You are right with your assumption. You do set a variable to be a pointer to a object and next you set the variable to be a pointer to another object. You never change any objects, just your variable which is not used to display anything.

You would need to do something like:

//tableData is defined in the header file as a QTableWidget*
tableData = this->findChild<QTableWidget *>("tableData");

parentLayout = tableData->parent()->layout(); //Get the parent widget to add another table.
parentLayout->removeWidget(tableData);
delete tableData;
parentLayout->addWidget(createTable());

Answer 2

My understanding is that you want to design the table layout in designer but fill in the data from an external source.

I would suggest, to just use the QTableWidget that is created in setupUi() and modify Utilities::createTable() such that it becomes Utilities::populateTable(QTableWidget & table, <all the other parameters you need>) . (Or use QTableWidget * if you prefer - however I like putting the non-zero assertion responsibility on the caller...)

Apart from that, I agree with Sebastian Lange.

Answer 3

You need to use pTheContainerOfTheOriginalTableWidget->addWidget(tableData); See here: http://qt-project.org/forums/viewthread/16547

Be sure you remove the original tableWidget so you don't have two (I assume you don't want two).

Answer 4

If I understand you correctly we have such situation.

call of setupUi (which generated by qt tootls), there there is something like this(pseudo code):

oldTablePtr = new QTableWidget(parent); someLayout->addWidget(oldTablePtr);

So parent and layout hold value of oldTablePtr.

And if you set variable oldTablePtr nothing changed. parent send QPaintEvent to oldTablePtr.

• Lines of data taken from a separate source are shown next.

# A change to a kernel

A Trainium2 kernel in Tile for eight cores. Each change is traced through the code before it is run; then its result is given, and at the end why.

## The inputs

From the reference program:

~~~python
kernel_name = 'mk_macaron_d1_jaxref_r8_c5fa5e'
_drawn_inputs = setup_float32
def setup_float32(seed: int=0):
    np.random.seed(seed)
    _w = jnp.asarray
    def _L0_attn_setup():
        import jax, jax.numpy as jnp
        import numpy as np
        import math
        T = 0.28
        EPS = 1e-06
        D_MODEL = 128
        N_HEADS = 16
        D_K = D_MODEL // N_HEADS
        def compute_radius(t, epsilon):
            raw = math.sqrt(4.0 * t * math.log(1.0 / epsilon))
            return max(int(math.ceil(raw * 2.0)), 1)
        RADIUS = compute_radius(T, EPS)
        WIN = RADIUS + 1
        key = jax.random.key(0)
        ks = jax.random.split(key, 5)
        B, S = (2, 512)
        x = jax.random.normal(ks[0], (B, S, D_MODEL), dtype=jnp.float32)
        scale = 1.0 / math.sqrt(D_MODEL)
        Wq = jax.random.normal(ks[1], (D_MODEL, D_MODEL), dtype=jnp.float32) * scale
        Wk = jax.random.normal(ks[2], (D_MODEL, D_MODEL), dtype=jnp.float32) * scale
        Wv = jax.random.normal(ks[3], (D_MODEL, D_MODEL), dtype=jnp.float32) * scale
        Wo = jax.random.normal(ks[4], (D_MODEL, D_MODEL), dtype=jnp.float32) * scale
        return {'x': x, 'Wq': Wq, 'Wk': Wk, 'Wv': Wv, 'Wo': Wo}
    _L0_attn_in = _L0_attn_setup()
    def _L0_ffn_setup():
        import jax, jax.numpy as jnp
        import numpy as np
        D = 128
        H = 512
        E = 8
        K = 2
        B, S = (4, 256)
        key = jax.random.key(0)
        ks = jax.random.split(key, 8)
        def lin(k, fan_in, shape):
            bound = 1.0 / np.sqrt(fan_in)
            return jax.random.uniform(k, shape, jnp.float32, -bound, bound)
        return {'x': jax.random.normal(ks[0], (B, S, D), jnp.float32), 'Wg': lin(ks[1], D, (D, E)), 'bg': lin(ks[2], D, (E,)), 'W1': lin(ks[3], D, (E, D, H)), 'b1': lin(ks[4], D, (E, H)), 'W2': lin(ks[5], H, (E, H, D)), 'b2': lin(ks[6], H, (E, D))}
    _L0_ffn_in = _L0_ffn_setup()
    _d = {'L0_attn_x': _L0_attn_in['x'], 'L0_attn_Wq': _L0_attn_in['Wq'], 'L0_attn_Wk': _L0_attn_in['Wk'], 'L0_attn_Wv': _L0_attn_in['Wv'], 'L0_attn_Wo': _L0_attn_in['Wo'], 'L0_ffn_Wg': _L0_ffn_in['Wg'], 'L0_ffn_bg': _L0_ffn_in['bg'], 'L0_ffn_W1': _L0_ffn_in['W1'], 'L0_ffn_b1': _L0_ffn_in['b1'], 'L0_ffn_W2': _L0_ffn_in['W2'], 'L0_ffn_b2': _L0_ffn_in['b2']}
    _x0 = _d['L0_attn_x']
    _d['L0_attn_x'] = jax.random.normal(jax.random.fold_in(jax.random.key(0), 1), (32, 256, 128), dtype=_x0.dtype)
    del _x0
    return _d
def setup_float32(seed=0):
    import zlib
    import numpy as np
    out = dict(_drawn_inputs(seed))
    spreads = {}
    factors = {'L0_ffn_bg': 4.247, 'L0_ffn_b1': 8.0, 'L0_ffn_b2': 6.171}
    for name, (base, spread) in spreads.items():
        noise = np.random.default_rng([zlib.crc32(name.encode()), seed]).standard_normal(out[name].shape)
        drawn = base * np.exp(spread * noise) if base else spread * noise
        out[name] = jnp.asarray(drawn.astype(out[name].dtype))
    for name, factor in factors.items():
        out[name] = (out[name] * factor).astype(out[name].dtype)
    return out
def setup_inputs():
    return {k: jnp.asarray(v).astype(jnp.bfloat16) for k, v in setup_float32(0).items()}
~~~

So you need call delete oldTablePtr, that remove this widget from list of childs of parent, and move newTablePtr to the same layout.

Answer 5

There's no need to replace it in code, you can do it in Qt Designer. Just place QTableWidget on form, then rightclick it and choose Promote widget in menu, then you will need just enter your classname.

Currently I don't have Qt Designer near me, so edits will be appreciated.